Lawyers say an execution is `automatically stayed' till the petition is disposed of

FOR AND AGAINST: Bimla Devi and Jayawati, relatives of victims of Parliament attack, gather at Rashtrapati Bhavan on Tuesday to petition President A.P.J. Abdul Kalam urging him to uphold the death sentence to Mohammed Afzal. (Right) Afzal's wife Tabassum with son Ghalib, after submitting a mercy petition for Afzal to the President.

NEW DELHI: The family of Mohammad Afzal, who has been sentenced to death in the Parliament attack case and whose execution has been fixed for October 20, submitted a mercy petition to President A.P.J. Abdul Kalam on Tuesday. According to lawyers, under the jail manual an execution is "automatically stayed" till the petition remains pending with the President.

And in another development, S.A.R. Geelani, who was acquitted in the case last year, sought reduction of the quantum of punishment awarded to Afzal. He was speaking at a press conference here under the aegis of Society for the Protection of Detainees' and Prisoners' Rights (SPDPR).

Later in the day, while talking to mediapersons outside the Tihar Central Prison complex, lawyer and social activist Nandita Haksar Ms Haksar said: "Under the Jail Manual, the execution is stayed till the pendancy of the mercy petition."
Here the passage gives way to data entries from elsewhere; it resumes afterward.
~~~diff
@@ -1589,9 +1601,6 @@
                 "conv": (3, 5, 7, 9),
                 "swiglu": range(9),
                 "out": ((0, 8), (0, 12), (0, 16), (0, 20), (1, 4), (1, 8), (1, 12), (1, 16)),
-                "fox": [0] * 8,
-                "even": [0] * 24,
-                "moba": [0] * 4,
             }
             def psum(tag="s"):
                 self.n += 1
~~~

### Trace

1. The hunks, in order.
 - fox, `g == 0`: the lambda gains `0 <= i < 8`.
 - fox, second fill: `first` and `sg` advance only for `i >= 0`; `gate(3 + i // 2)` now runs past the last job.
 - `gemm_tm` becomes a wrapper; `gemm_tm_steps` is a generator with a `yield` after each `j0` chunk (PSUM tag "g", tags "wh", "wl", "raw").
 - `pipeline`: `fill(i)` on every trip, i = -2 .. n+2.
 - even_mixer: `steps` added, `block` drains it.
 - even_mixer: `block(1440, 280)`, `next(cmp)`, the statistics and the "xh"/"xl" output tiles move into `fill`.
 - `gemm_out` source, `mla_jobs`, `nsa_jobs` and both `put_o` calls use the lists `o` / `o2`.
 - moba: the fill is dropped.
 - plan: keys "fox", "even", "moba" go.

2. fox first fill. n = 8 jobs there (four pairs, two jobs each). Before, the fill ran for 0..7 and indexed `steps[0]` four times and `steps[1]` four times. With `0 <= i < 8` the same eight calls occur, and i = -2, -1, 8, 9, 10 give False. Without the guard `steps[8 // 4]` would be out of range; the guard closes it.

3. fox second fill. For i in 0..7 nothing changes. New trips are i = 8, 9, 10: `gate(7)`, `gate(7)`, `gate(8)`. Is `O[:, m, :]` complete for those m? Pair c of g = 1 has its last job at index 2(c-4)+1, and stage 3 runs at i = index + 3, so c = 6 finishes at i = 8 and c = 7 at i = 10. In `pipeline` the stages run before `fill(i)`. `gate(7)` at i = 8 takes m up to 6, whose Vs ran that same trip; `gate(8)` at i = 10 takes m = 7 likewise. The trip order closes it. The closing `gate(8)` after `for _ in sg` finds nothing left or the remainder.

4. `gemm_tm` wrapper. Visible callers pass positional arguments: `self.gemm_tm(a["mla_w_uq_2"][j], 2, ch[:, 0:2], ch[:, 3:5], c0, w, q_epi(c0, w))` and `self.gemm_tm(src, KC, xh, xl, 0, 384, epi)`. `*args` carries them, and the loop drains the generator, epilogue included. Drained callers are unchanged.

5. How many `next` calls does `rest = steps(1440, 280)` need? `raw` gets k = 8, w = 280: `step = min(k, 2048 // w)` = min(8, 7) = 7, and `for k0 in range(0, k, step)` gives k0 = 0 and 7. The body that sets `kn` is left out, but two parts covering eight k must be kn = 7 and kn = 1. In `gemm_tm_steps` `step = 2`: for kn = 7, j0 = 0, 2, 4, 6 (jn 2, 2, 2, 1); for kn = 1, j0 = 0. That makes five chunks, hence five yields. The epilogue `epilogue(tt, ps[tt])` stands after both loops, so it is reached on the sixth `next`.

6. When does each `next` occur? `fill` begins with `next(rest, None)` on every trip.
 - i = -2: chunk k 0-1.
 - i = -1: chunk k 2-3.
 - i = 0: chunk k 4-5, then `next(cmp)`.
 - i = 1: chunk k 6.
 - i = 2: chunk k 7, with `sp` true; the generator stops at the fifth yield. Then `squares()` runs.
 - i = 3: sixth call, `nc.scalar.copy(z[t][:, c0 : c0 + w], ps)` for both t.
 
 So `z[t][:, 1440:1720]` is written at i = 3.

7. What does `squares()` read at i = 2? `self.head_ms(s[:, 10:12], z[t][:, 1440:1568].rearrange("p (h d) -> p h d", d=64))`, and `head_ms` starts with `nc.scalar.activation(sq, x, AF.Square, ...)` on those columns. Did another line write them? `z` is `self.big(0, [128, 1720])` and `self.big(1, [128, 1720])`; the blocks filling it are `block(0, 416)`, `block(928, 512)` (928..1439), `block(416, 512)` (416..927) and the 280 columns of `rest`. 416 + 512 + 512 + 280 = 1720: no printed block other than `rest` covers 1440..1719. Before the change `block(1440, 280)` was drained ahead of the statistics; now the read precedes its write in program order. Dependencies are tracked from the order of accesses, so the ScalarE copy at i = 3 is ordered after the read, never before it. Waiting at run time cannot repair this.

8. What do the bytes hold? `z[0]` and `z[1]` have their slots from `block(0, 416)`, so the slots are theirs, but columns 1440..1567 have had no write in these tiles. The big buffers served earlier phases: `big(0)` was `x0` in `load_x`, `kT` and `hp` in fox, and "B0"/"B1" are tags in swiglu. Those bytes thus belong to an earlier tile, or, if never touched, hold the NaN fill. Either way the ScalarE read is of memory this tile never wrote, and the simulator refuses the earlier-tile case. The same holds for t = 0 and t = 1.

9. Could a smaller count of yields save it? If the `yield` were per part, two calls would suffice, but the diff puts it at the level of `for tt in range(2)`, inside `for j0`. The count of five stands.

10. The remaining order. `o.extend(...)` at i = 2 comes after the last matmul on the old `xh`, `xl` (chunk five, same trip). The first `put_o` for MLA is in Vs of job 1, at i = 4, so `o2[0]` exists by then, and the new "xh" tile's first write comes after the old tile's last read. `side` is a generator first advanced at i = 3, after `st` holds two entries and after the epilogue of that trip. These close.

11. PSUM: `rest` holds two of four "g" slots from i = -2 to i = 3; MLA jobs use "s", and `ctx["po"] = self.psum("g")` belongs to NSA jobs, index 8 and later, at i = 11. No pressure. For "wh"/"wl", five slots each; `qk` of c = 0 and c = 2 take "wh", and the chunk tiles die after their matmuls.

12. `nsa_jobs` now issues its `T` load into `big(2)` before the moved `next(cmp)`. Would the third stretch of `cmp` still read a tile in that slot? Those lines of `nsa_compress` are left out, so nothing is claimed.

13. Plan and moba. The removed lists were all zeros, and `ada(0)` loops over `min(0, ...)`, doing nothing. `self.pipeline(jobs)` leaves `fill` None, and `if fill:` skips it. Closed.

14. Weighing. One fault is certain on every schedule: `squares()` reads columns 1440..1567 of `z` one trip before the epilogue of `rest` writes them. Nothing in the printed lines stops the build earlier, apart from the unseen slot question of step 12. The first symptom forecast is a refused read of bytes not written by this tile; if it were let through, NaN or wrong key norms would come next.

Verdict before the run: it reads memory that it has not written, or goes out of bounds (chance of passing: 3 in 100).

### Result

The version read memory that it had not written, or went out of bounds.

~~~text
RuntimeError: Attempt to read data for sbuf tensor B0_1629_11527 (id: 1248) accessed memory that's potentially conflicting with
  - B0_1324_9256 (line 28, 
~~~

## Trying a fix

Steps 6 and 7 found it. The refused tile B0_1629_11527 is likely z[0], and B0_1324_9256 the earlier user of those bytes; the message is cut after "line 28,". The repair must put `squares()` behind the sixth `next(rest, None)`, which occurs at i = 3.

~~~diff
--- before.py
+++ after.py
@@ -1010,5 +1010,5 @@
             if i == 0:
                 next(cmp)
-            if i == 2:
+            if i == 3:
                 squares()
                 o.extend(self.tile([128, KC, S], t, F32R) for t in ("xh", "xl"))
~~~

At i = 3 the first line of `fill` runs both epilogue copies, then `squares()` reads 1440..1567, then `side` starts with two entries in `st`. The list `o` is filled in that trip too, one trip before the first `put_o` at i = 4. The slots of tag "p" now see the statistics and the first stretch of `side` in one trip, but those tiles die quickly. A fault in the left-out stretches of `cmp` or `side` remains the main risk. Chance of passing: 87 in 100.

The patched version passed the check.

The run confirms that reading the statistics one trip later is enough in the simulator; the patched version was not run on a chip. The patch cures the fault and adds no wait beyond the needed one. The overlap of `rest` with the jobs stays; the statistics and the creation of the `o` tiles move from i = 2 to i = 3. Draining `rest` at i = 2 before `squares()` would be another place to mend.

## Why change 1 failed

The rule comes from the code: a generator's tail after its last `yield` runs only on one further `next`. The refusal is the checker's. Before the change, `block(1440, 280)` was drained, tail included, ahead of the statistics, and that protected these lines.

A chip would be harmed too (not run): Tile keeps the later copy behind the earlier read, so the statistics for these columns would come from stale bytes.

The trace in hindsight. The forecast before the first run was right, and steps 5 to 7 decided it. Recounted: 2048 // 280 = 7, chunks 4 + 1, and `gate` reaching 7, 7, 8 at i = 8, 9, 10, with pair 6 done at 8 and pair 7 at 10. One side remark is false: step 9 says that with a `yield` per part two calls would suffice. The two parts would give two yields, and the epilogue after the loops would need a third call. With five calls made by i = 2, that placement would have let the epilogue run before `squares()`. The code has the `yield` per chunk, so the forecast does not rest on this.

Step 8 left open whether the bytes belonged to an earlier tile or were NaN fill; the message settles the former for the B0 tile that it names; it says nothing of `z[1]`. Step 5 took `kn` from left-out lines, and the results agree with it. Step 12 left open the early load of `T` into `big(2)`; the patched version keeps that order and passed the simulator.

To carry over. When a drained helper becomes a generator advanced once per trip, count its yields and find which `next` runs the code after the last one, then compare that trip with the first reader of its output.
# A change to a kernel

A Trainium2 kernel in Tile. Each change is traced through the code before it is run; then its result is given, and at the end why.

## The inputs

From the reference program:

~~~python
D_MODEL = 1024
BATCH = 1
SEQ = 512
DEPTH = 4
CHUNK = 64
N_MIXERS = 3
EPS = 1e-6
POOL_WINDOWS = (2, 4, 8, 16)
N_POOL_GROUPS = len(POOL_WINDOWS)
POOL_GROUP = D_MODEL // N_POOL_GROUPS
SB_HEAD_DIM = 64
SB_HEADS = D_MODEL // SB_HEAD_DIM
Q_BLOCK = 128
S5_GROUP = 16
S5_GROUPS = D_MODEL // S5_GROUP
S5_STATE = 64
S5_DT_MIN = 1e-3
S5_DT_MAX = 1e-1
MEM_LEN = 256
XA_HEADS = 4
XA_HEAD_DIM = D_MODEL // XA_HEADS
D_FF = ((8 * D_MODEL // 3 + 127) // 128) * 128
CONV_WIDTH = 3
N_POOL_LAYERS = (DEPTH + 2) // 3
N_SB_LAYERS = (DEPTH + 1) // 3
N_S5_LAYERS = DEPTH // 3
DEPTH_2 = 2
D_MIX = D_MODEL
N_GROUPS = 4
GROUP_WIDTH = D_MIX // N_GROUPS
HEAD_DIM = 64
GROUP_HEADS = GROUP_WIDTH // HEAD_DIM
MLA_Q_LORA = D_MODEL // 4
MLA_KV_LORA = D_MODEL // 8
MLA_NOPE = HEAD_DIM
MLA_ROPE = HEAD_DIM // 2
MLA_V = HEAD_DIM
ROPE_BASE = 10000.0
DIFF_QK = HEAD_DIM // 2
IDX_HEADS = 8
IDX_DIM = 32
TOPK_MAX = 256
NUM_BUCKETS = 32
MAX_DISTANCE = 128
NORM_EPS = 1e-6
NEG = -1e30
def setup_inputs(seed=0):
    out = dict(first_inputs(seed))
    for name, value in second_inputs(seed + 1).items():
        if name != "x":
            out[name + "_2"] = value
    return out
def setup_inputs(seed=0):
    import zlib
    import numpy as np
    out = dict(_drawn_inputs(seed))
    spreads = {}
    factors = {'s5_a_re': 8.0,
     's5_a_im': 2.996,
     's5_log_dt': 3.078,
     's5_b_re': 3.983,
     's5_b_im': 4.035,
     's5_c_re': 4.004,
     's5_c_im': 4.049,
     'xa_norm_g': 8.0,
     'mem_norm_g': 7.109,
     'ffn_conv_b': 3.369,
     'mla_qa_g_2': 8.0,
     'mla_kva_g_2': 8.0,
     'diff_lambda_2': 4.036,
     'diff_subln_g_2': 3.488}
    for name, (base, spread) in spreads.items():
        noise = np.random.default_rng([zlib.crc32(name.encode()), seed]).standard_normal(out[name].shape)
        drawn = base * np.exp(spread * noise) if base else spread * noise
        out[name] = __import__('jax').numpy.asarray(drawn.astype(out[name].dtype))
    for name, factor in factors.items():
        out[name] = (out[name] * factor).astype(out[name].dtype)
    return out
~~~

Afzal's family spoke to the media around 6-30 p.m. after their meeting with him at Tihar Jail. His wife Tabassum said, "He still does not want to move a mercy petition seeking clemency. He said he has lost faith in the system." She said the family has on its own submitted the petition earlier in the day through SPDPR seeking mercy from the President. Tabassum was accompanied by her seven-year-old son Ghalib, mother-in-law Ayesha Begum and two brothers-in-law, besides Ms. Haksar and members of SPDPR.

Afzal's elder brother Ejaz Ahmed said his brother has urged the people of Jammu and Kashmir to organise peaceful protests and not to resort to violence. "We have submitted the petition to the President. If it is rejected, we would try to convince Afzal to re-submit the mercy petition," he said.

`Not given a fair trial'

Earlier at a press conference, Mr. Geelani said: "I am not saying that he (Afzal) is innocent but justice has certainly not been meted out to him as he was not given a fair trial. He has been convicted just on the basis of circumstantial evidence. There was no direct evidence to connect him to the case. Even the court has acquitted him of charges of belonging to any terrorist organisation."

He said "the Supreme Court held that Afzal must die to satisfy the collective conscience of the nation. We are not questioning the conviction, but the quantum of punishment."

Mr. Geelani said that throughout the trial, Afzal was even denied the right to have a lawyer of his choice. He referred to the case of Abu Salem, in which the Indian Government has promised the Portuguese Government that he would not be awarded capital punishment, and that of Zacarias Moussaoui, who has been awarded life imprisonment in the September 11, 2001 attack on World Trade Center in New York. Mr. Geelani said Afzal's punishment should also be commuted.

He said capital punishment to the separatist leader Maqbool Butt had motivated many a youth in Kashmir to take up arms and so the death sentence to Afzal was also not the right "strategic move" considering the prevailing circumstances. "All leaders, including Jammu and Kashmir Chief Minister Ghulam Nabi Azad, have in one voice sought clemency for Afzal," he said, adding that if he were hanged, it would be a stigma on Indian democracy.